AI compilers try to make things easier by hiding low-level details. However, GenAI workloads don’t make that easy. To get top performance, you still need:

  • Fine control over memory and execution
  • The ability to write custom kernels

That results in a tradeoff: More abstraction makes things easier, but it limits performance.

CUDA gives you full control, but it’s hard to use. As most AI development today happens in Python, the natural idea is:

  • Keep the Python experience
  • Still generate fast GPU kernels

That’s where DSL comes in.

Triton and Python kernel DSLs

A DSL (Domain-Specific Language) is a programming language designed for a specific purpose rather than general use. For example:

  • SQL is a DSL for querying databases
  • Regex is a DSL for pattern matching

A kernel DSL is a language designed specifically for writing GPU kernels.

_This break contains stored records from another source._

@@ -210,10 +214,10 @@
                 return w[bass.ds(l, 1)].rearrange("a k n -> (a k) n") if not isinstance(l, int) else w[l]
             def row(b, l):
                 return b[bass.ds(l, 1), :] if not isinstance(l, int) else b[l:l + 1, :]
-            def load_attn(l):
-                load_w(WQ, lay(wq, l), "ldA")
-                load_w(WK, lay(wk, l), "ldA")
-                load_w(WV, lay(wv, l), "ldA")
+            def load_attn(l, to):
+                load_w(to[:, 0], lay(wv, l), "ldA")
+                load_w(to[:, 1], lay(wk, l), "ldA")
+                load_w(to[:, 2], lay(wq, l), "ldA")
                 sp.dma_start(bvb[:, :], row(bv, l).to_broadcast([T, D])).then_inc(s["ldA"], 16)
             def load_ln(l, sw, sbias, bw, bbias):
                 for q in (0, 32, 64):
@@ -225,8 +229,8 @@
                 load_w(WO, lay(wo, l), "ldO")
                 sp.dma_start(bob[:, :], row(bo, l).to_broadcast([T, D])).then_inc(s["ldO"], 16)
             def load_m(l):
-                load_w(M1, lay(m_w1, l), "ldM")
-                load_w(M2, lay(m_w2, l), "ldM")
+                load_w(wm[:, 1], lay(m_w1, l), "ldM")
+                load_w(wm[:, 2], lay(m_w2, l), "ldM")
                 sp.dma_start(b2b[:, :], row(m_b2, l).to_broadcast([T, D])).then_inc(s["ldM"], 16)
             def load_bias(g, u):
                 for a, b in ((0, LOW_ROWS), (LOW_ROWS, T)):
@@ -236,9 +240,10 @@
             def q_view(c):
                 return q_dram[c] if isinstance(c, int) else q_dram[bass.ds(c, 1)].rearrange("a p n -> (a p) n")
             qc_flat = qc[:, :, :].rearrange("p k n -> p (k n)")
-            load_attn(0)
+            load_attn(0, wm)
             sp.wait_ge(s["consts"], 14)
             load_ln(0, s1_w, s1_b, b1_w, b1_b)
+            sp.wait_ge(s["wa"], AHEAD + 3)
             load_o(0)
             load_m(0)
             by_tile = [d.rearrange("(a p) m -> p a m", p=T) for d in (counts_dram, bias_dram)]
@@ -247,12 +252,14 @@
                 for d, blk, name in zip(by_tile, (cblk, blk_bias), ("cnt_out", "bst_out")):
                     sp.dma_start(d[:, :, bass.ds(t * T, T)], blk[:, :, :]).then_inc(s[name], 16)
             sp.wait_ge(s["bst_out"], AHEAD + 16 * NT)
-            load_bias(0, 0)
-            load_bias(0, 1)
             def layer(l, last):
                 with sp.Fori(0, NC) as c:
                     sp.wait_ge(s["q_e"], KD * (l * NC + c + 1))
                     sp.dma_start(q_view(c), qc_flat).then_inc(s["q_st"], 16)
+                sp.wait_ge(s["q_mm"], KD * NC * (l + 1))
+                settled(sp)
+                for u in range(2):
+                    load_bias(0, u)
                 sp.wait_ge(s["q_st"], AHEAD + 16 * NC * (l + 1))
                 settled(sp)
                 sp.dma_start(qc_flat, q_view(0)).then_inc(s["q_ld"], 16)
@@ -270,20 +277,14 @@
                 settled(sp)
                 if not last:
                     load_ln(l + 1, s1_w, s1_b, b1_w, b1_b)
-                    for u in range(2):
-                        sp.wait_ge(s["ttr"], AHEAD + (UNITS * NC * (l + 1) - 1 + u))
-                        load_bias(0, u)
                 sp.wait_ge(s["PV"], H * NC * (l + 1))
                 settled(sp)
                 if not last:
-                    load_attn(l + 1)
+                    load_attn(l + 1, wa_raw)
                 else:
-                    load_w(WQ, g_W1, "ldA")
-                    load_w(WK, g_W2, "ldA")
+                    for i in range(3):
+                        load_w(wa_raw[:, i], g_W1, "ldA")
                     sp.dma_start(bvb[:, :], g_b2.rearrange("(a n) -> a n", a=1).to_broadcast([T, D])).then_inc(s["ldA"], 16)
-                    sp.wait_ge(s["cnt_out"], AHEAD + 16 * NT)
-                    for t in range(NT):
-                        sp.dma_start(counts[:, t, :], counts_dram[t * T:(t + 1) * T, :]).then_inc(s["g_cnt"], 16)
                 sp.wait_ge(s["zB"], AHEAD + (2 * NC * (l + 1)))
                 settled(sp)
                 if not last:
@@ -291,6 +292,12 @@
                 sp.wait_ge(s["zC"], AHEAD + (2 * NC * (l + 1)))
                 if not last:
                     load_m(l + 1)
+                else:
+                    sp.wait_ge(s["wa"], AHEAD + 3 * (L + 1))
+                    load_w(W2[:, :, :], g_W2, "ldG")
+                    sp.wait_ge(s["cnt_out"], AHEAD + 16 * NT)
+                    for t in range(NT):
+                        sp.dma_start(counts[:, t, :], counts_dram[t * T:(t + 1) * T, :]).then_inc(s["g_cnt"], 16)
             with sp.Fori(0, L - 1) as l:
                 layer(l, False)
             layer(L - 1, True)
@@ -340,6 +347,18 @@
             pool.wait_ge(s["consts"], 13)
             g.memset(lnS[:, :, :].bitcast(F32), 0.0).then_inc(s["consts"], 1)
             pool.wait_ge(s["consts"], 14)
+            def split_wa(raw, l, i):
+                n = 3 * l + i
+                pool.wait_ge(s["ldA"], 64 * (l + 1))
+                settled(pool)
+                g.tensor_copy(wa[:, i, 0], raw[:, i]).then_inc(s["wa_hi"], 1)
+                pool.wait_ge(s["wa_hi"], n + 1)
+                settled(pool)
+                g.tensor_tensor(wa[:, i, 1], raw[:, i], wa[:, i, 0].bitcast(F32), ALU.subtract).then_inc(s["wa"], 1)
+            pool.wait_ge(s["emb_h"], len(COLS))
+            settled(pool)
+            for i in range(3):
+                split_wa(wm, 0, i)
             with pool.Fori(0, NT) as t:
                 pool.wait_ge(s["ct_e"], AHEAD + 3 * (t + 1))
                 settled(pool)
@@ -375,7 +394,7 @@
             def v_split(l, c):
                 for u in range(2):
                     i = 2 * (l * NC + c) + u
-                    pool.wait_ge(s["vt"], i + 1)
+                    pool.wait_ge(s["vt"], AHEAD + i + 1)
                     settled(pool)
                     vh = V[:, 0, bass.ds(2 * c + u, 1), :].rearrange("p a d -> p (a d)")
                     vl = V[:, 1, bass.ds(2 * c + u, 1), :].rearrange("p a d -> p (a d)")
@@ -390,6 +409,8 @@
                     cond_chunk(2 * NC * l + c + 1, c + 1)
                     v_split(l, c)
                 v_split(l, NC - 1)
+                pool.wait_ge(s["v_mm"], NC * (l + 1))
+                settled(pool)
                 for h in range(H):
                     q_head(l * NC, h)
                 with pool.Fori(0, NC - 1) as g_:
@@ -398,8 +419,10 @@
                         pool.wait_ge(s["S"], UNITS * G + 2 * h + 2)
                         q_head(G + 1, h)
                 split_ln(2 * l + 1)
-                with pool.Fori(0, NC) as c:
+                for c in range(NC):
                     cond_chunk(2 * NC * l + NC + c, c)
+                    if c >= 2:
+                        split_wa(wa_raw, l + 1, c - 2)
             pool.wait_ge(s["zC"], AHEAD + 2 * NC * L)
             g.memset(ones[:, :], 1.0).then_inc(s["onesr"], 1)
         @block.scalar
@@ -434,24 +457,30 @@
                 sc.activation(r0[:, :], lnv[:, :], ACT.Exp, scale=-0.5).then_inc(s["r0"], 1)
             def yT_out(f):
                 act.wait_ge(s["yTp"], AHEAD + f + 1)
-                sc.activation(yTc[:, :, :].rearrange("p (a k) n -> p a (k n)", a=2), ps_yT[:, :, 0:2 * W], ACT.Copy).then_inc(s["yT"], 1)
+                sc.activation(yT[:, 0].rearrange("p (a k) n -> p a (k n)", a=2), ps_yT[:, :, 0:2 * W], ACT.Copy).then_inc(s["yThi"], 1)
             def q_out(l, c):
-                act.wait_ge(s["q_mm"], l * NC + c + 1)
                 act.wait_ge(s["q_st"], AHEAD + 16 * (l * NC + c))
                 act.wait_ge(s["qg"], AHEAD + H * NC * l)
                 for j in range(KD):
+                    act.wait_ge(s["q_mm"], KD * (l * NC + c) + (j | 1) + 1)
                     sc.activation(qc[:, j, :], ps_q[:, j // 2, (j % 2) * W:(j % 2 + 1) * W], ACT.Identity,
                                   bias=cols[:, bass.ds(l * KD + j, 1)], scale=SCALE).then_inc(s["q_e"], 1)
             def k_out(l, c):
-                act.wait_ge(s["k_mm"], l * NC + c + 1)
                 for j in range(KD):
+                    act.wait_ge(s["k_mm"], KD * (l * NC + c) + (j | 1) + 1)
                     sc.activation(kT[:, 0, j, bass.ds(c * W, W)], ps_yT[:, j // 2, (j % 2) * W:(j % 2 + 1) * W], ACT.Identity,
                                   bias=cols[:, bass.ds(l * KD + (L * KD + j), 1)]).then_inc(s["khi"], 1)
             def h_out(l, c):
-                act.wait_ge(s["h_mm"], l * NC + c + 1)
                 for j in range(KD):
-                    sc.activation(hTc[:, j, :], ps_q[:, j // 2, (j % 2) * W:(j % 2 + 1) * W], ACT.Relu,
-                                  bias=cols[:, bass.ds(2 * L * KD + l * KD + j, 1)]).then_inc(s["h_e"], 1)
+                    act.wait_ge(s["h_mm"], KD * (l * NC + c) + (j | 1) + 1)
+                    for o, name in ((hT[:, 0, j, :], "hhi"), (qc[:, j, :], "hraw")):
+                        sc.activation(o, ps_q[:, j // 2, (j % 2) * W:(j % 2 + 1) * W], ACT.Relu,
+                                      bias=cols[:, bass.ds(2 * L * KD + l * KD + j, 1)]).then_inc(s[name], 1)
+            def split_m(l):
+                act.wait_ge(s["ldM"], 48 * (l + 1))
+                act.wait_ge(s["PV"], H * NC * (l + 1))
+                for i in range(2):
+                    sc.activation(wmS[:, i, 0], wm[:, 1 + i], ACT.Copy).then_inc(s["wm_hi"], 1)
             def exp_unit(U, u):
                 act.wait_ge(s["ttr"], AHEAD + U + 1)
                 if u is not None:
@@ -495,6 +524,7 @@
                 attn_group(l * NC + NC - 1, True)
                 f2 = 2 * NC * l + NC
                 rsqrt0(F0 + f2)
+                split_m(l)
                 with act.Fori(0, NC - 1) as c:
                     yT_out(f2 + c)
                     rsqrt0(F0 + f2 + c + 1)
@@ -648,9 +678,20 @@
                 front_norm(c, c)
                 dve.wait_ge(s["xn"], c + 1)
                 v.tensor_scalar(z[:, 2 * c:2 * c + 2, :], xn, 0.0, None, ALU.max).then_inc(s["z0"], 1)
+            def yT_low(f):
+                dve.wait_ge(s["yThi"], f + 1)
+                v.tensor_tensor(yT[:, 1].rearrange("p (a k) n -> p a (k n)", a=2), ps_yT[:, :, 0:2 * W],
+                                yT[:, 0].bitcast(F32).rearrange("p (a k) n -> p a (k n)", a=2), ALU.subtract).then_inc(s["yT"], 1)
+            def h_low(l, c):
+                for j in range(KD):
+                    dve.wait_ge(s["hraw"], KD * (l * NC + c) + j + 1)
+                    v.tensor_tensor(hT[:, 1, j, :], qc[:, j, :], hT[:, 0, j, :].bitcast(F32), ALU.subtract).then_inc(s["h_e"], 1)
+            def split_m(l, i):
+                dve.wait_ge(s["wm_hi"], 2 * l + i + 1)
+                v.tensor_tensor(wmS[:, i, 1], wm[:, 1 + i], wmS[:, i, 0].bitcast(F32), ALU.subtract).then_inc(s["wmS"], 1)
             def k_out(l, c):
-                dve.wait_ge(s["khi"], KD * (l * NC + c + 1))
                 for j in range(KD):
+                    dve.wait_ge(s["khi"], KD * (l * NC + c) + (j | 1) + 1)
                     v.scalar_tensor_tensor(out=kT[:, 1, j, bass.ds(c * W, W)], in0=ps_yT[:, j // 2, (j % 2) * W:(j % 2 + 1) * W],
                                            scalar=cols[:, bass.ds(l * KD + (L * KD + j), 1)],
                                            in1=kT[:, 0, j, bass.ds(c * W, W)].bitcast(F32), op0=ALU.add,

Triton is the most prominent example. It sits between raw CUDA and fully compiler-driven systems.

With Triton, you still write kernels. The difference is that you write them in a higher-level, tile-oriented programming model rather than in CUDA C++ thread-level code.

This makes Triton easier to approach than raw CUDA. You still need to think about memory access, tiling, and parallel work partitioning, but you spend less time managing low-level machinery directly.

At a high level, a Triton kernel looks like this:

@triton.jit
def add_kernel(x_ptr, y_ptr, output_ptr, n, BLOCK_SIZE: tl.constexpr):
pid = tl.program_id(0)
offsets = pid * BLOCK_SIZE + tl.arange(0, BLOCK_SIZE)
x = tl.load(x_ptr + offsets)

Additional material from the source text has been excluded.